Friday, October 9, 2009

From Brent Cunningham

DATE: Oct 9, 2009

Hi, Joe,

In what sense can you read a statement like "there is no climate crisis" (from the film's website, underlined) as being "agnostic about whether and to what degree humans are causing climate change"?

In what sense is "CO2 has little effect on planetary temperatures" (same source) not a pre-judging of the scientific data by people unqualified to make such judgments? In what sense is such a statement merely a "whiff" of skepticism and not an absolute yet unsubstantiated conclusion?

In what sense is "ice is the enemy of life" (the very first statement the filmmakers put in the trailer that they approve of!) grounded in a sane discourse about climate change, and not itself a hysterical piece of pseudo-logic?

I'm sorry, Joe, I don't accept this really is somehow about religious zealotry on my part. I don't feel at all hysterical, and I'd like to know where my rhetoric crossed that line for you. It wasn't easy to say what I said, and I did a lot of research on the film and filmmakers beforehand, listened to some of their online debates/interviews, watched the trailer six or seven times, and read through most of their site. I'm sorry I failed to locate the names of the contributors despite a lot of hours the site. Otherwise, I stand by what I said: unless the film is a totally different animal from their trailer and their website, your friends have made a film that is irresponsible and illegitimate--quite beyond their economic and social views which I happen to disagree with too.

Can we take one of the few quantitative moments from the trailer and just look at it?

Adam Rose says:

"you're talking about 7 million jobs in the united states" [i.e. jobs being lost because of some unspecified environmental regulations presumably connected to cap-and-trade & which haven't actually been proposed yet]

the film cuts to:

terrifying images of factories going into negative filmic space (evocative of nuclear blasts), windswept negatively-filmed streets (again evocative of devestated nuclear landscapes), and finally (in case you're an idiot and missed the point): some random flames evocative of some hell or other.

Patrick Moore is meanwhile saying:

"that [i.e. losing those 7 million jobs in the US] would bring civilation crashing down to its knees, and hundreds of billions of people would die"

(btw I listened to this many times over, since there aren't hundreds of BILLIONS of people on earth and never have been even if you count everyone who ever lived, but I'm quite sure he says billions not millions!)

This whole tiny arc is intellectually dishonest in every conceivable way.
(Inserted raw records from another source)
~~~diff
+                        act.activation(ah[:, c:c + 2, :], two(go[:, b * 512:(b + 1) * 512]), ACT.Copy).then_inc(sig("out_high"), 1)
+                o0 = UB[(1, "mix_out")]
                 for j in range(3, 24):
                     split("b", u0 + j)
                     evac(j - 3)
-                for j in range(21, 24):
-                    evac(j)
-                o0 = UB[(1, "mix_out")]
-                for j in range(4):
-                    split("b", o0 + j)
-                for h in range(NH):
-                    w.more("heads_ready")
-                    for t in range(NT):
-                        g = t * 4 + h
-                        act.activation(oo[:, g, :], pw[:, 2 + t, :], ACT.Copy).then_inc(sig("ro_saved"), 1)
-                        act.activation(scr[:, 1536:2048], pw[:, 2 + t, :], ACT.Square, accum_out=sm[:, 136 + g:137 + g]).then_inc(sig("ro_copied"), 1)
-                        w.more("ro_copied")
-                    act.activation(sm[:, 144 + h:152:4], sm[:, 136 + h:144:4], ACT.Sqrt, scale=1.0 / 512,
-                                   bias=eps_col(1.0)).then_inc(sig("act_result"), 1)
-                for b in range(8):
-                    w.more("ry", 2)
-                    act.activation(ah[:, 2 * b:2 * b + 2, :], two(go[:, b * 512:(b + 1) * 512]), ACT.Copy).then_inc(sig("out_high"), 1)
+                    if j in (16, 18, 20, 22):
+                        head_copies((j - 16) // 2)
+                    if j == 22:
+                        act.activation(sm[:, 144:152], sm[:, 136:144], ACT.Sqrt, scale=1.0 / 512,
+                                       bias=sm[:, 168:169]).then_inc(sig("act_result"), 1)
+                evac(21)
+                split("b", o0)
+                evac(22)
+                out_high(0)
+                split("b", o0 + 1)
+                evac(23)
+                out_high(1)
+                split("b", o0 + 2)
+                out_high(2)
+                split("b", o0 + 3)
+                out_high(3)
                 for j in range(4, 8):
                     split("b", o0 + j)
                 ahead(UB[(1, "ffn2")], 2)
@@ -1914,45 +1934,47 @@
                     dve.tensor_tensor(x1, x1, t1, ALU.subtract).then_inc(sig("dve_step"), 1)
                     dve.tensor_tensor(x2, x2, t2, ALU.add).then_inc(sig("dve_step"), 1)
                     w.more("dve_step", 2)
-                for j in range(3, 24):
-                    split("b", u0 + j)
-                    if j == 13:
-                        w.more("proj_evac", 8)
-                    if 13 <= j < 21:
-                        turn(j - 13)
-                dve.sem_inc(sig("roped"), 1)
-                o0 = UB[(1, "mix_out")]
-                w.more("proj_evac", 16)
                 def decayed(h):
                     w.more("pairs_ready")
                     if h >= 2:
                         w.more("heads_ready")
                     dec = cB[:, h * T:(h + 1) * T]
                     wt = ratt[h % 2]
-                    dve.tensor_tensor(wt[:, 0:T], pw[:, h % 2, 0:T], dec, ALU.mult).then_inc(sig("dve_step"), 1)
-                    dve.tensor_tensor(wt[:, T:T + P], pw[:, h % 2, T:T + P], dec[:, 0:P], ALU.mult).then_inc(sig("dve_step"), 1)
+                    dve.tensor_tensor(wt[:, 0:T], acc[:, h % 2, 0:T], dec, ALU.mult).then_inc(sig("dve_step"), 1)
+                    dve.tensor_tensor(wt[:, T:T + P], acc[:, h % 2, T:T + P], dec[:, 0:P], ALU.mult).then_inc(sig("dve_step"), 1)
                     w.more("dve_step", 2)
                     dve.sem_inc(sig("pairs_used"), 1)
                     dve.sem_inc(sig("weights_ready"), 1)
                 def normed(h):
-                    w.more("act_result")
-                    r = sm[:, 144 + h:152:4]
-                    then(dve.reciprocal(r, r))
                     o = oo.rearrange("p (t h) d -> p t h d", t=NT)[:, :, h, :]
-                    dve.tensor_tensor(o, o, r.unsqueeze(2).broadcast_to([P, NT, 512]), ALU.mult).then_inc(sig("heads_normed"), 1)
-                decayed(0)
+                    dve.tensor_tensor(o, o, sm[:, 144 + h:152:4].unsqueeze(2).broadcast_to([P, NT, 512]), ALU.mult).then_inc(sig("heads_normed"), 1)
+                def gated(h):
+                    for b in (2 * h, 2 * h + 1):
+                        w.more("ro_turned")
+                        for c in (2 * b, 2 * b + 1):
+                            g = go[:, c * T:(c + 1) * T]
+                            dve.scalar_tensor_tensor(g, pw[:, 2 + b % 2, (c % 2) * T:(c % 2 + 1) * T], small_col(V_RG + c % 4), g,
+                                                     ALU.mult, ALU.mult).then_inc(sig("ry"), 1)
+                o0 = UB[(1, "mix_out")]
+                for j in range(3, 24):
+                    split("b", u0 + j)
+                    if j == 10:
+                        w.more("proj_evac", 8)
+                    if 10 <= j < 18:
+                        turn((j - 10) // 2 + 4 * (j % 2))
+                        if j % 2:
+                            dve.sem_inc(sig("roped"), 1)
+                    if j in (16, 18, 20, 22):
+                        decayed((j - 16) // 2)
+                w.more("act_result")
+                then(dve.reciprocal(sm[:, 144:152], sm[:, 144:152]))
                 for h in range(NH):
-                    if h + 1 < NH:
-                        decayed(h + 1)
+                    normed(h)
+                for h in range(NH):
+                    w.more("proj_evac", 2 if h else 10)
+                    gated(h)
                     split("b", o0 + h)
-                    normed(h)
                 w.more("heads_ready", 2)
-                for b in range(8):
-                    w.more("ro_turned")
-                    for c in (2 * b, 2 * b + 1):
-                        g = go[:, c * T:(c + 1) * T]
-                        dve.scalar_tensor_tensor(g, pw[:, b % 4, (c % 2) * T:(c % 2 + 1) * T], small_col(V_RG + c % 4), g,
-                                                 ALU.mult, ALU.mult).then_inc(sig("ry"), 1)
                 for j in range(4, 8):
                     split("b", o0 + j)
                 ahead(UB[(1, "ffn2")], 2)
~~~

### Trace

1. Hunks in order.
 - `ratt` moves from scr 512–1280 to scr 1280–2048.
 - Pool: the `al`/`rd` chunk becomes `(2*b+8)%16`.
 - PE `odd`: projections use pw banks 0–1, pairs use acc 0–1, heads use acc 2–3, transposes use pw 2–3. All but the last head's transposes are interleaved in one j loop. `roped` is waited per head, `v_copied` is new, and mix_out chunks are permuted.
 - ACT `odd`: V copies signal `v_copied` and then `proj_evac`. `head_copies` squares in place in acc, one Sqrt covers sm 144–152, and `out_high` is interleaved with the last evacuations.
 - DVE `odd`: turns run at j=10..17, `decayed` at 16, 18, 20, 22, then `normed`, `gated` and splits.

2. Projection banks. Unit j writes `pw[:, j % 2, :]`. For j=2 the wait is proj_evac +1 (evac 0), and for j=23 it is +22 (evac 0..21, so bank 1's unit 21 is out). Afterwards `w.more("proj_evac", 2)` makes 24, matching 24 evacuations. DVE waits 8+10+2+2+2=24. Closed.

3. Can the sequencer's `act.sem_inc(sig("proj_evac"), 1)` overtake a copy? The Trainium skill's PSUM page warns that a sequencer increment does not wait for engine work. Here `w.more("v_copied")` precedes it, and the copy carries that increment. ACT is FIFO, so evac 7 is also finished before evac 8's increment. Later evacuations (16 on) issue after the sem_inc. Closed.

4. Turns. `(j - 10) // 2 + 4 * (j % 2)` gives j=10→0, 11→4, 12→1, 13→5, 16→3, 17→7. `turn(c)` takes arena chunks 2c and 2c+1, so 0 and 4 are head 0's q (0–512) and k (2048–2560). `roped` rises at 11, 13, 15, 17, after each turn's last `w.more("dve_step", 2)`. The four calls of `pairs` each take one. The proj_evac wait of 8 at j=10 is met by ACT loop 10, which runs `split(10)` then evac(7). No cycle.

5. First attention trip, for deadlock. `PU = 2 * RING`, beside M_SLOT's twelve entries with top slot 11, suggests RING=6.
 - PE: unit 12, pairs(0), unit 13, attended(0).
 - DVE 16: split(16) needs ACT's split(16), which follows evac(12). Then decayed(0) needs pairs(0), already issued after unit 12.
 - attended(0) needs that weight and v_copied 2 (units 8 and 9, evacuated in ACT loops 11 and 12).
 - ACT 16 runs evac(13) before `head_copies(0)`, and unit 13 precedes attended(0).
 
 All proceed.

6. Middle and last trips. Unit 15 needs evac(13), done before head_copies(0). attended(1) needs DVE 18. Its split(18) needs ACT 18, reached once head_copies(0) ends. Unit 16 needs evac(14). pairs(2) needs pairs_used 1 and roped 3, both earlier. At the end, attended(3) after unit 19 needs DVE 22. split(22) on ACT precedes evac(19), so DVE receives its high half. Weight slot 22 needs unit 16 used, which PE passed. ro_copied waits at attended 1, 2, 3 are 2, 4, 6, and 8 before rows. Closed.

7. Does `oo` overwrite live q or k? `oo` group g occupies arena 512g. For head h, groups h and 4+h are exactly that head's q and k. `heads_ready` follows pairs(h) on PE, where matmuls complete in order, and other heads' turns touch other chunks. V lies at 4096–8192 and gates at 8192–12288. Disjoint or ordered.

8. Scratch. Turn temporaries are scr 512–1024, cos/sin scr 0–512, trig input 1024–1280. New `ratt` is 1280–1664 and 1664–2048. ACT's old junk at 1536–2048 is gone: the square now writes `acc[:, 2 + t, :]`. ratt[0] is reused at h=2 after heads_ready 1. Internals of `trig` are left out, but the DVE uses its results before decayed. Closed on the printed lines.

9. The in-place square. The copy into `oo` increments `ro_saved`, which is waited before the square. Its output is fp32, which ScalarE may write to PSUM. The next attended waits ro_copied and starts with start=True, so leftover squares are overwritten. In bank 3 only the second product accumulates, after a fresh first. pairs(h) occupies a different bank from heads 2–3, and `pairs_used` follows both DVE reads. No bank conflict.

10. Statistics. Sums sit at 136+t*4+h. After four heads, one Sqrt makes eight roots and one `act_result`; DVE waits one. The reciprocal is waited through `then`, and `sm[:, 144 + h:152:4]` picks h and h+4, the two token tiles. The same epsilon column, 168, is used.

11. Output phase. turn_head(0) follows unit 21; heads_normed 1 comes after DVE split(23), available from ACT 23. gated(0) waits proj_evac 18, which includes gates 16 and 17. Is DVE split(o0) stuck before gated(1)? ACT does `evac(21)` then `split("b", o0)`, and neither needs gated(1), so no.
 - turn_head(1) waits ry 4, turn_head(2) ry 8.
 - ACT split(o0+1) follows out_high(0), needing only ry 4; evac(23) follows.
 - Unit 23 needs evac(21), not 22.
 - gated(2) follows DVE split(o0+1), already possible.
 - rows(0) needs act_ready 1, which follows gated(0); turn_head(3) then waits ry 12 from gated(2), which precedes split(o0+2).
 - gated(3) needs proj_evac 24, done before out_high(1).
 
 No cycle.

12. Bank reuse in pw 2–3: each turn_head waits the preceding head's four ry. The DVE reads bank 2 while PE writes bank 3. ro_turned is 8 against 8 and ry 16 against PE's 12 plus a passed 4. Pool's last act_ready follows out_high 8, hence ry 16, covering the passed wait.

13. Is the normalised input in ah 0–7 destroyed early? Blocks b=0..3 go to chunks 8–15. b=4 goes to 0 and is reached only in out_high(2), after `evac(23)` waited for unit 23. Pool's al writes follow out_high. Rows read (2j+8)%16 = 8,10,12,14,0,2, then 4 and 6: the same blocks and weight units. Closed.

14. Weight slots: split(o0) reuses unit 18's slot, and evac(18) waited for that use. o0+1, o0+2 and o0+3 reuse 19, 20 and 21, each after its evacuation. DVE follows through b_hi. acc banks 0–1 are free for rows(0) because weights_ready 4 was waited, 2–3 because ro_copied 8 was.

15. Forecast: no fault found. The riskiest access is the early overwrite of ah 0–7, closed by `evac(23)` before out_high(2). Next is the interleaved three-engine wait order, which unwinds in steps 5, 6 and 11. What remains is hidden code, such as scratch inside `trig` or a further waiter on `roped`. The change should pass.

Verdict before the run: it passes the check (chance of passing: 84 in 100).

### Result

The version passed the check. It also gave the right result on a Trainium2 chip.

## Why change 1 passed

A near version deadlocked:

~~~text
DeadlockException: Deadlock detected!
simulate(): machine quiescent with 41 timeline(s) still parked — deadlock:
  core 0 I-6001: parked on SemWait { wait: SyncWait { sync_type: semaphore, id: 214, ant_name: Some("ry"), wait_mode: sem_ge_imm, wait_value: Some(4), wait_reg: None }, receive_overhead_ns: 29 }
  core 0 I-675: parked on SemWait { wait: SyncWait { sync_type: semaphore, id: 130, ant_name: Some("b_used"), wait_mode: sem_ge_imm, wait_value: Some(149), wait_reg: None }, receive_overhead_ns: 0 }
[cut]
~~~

In fact, since the film was shot in 2008, the US has shed 7.2 million jobs, so I guess we're already burning in those flames, and those hundreds of billions of deaths have already taken place...except it was LACK of regulation, of Wall Street fiscal products, that brought civilization crashing down to its knees.

Let me be clear: I'm not especially comfortable having a politician like Al Gore be the face of climate science either, and I think there's room for lots of critique of him, but at least he footnotes and quotes rigorous studies and does some actual research and sticks to the topic. Your friends are overtly bundling scientific debate about climate change with hotbutton social issues like raising taxes and restructuring the industrial economy and malaria.


You seem to think it's a good thing this film has twenty-five enemies, from Rachel Carson to Obama's health care plan to "nanny state socialism." That's NOT a good thing for a film that purports to be about a scientific debate and is aggressively marketing itself as a film with something to say about climate change. Again, I'm not the one saying the film is taking a firm and aggressive position on climate change, that's what the film's publicity and web site says!

We can argue all day about social policies, and about the economic impact of eco-friendly laws and policies. We can argue about what actually helps the poor be healthy and happy (coal mines!, right?), and we can disagree, as I know we do, about basic economic models. I'd even like to think we could do that all fairly respectfully. I don't know that such debates are productive of much, but they're at least legitimate. But what is illegitimate here is the claim this film has a contribution to make to a scientific debate when it actually doesn't. It's so shrill it's not even a useful or skeptical corrective to Gore. Rather it's ham-handed social activism and rightwing propaganda *masquerading* as having scientific concerns. If Michael Moore made an eco-picture, even though I'd likely agree with most of the basic social views it would advance, I promise I'd condemn it as illegitimately injecting ideology and emotional manipulation into a largely scientific debate too.

Still, I'll watch it if you want me to. And you can watch Capitalism, A Love Story. Then we can meet back here and say how our views haven't changed at all, ok?